After the 1952 revolution, the company continued to thrive and executed a number of major roads such as the Ismalia-Al 'Arish, Suez-Marsa Alam, and Alexandria-Marsa Matruh highways. Many projects were also completed in Port Said that included a large cathedral and a mosque. Prior to the construction of the Aswan High Dam, the company was in charge of building a new community for the Nubian people whose villages lay in the area that was later to become Lake Nasser.

In 1961, the company was nationalized under President Gamal Abdel Nasser’s new socialist policies to become Nasr General Contracting - Hassan Mohammed Allam with Hassan Allam losing ownership and becoming its general manager.
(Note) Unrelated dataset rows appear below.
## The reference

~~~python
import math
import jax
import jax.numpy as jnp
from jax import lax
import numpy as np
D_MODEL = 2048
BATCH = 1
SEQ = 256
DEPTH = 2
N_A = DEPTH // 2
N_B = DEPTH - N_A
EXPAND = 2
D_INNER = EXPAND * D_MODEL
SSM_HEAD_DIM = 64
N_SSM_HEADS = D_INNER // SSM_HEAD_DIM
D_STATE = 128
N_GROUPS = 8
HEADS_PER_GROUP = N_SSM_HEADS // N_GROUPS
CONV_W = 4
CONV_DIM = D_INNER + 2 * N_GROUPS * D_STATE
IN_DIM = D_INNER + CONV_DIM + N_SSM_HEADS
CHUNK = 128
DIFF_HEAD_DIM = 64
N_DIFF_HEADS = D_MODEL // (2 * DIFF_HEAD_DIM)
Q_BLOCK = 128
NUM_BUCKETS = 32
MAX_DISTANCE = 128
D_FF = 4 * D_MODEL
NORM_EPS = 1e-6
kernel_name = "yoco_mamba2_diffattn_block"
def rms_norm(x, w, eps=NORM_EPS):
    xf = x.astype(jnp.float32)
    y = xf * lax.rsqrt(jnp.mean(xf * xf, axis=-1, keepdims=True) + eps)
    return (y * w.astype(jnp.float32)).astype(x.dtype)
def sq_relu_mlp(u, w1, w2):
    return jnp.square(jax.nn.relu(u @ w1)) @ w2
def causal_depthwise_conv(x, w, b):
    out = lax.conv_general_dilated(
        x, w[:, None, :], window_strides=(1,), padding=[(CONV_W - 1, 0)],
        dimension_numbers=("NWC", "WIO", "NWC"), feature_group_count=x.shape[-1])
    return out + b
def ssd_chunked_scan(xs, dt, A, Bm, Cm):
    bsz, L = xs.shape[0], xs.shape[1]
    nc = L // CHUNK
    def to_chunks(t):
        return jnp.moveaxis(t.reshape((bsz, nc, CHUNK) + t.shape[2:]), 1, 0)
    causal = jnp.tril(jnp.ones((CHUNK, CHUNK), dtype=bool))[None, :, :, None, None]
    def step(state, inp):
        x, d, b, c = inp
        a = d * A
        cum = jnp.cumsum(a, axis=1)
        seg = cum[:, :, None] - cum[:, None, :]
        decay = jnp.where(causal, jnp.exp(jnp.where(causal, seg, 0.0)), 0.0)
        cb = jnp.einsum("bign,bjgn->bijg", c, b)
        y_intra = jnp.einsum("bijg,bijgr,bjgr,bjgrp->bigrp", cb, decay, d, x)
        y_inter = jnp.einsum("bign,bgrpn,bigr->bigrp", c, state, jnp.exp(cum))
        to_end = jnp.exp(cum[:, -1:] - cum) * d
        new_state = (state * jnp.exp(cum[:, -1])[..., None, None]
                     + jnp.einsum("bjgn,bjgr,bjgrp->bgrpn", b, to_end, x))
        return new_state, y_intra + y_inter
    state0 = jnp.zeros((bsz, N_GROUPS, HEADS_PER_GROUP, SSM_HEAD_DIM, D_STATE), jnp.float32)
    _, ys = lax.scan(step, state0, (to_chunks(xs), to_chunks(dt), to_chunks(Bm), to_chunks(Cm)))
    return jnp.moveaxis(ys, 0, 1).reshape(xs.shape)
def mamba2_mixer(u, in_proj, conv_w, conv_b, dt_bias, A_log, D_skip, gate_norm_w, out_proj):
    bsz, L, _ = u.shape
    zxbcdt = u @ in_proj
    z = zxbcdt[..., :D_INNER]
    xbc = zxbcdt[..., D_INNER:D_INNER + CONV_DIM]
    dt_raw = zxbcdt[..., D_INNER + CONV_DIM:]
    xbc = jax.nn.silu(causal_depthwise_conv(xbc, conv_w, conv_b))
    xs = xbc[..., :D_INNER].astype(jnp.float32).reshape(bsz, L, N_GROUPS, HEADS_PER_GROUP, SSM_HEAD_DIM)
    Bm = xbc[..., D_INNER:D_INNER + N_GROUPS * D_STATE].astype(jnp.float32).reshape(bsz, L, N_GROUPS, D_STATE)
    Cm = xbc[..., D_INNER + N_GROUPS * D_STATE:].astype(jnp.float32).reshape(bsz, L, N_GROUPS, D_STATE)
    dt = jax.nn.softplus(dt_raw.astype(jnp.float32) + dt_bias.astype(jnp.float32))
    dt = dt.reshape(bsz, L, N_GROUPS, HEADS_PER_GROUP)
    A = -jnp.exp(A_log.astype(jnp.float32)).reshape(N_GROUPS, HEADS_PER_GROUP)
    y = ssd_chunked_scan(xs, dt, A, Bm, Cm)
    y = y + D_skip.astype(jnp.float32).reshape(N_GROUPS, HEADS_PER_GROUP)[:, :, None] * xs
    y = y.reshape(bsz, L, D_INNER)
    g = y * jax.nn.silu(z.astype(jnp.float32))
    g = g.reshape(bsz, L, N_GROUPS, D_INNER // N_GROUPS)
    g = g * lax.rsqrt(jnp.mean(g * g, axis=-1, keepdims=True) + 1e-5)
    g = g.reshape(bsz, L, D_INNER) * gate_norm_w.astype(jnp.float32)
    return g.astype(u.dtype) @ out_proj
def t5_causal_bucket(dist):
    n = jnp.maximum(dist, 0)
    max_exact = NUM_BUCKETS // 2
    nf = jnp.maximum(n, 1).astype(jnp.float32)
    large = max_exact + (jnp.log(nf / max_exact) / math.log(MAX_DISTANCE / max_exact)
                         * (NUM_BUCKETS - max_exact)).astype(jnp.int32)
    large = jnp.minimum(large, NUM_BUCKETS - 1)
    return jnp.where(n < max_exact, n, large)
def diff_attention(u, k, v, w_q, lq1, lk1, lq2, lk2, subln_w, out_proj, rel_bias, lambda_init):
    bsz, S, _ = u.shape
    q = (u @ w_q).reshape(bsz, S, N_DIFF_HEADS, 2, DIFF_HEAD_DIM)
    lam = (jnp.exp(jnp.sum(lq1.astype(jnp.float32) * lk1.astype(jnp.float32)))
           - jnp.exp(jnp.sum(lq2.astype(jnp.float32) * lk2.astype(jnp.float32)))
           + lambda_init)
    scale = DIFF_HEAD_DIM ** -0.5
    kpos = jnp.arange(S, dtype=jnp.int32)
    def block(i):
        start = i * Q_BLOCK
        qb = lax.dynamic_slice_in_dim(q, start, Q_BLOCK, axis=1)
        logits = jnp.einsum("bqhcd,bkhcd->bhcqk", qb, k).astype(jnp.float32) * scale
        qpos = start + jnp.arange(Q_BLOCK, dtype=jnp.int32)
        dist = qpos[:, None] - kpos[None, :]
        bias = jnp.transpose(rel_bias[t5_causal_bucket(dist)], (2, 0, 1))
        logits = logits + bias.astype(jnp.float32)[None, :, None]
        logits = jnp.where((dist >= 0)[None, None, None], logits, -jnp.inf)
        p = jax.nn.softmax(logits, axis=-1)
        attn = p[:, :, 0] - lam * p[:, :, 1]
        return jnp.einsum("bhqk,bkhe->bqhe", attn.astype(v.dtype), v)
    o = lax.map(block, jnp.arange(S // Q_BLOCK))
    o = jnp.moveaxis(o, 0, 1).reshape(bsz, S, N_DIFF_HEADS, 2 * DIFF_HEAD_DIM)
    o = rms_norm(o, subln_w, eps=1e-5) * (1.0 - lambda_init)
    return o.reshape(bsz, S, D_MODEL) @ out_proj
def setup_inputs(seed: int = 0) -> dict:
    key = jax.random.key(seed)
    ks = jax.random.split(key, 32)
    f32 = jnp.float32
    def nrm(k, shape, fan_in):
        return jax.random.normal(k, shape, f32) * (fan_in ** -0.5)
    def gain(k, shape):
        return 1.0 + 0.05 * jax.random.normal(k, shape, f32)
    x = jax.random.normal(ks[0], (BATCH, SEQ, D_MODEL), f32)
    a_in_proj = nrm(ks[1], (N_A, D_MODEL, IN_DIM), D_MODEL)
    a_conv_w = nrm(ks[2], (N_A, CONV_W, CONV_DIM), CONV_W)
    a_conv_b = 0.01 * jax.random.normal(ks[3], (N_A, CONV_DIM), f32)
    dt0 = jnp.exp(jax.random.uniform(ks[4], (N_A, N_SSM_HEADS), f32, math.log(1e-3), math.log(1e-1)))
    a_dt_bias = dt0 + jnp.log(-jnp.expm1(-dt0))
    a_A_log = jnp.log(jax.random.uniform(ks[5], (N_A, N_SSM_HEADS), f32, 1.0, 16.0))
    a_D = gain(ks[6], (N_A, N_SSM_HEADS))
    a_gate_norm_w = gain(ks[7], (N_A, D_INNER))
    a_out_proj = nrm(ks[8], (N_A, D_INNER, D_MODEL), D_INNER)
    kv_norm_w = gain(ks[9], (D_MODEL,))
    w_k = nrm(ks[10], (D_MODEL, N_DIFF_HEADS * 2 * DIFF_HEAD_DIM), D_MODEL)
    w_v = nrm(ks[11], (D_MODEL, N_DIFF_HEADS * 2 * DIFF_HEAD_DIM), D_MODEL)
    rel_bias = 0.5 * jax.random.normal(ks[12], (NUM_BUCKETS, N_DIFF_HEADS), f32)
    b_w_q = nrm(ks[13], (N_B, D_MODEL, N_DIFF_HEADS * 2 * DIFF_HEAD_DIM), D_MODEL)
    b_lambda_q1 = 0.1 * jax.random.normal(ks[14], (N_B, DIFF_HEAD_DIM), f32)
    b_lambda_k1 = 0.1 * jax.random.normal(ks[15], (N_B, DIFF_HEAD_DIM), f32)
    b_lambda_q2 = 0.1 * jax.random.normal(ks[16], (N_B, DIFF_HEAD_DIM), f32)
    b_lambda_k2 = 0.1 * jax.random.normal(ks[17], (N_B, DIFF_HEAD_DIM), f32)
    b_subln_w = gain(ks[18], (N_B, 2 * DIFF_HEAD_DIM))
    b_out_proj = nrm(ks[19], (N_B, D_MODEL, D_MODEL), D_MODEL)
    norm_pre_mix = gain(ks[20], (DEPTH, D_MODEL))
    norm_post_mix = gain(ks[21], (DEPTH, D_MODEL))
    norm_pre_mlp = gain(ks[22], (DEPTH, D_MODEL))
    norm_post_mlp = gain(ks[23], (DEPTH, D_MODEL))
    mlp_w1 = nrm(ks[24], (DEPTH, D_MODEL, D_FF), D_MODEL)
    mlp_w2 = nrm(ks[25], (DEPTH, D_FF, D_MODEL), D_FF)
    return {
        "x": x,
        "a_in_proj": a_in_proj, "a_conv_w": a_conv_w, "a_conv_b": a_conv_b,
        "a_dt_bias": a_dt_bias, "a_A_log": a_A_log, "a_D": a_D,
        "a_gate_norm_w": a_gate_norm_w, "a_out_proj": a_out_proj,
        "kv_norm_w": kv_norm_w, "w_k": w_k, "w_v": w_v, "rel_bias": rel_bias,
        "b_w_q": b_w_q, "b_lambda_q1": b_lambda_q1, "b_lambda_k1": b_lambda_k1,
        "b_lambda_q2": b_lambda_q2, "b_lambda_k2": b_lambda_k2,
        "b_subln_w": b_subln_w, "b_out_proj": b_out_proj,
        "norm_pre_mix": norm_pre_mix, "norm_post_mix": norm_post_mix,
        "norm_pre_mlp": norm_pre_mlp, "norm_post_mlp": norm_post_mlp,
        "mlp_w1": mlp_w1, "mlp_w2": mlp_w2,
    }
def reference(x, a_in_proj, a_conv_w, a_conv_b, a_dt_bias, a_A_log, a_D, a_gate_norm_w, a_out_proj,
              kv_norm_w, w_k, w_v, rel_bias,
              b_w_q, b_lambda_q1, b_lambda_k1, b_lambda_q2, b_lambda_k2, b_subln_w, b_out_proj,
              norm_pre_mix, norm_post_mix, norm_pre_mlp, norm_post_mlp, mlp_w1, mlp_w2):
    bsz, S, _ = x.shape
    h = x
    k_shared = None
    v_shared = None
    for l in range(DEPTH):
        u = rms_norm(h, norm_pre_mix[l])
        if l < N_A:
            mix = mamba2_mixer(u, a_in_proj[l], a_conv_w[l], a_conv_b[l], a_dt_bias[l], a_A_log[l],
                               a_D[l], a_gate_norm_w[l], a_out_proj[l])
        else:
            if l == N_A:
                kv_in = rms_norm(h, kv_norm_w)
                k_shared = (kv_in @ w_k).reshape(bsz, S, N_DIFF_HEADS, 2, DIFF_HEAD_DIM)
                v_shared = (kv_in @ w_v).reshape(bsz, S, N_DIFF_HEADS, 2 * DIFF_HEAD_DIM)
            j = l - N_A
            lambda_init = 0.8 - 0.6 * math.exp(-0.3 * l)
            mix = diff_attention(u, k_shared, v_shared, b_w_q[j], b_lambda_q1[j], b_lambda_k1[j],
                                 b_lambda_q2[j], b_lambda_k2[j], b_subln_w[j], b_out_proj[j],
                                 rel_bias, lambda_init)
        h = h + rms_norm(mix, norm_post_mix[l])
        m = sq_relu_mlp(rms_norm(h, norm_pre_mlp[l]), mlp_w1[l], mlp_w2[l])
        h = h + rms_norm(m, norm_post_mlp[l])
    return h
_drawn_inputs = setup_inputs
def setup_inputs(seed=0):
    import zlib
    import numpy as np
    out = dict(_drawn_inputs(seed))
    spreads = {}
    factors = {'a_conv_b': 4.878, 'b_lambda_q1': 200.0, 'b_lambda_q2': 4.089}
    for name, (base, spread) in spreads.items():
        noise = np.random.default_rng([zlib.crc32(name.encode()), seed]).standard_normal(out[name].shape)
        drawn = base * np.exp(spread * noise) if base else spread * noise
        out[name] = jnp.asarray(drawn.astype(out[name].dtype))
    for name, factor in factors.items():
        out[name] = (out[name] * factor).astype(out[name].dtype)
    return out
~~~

In 1975, taking advantage of the Infitah or open-door policies adopted by President Anwar el-Sadat’s government, he established his second company - Hassan Allam Sons. Shortly after, the new company submitted a bid for building a large sewage network in Mecca, Saudi Arabia. However Hassan Allam did not live to see the result of the bid. His funeral was held at the Omar Makram Mosque in Tahrir Square and was attended by thousands of mourners. The crowd extended from the mosque almost up to the Ramesses Hilton.

There are currently two streets named after Hassan Allam; one in the Heliopolis district and the other in Downtown Cairo.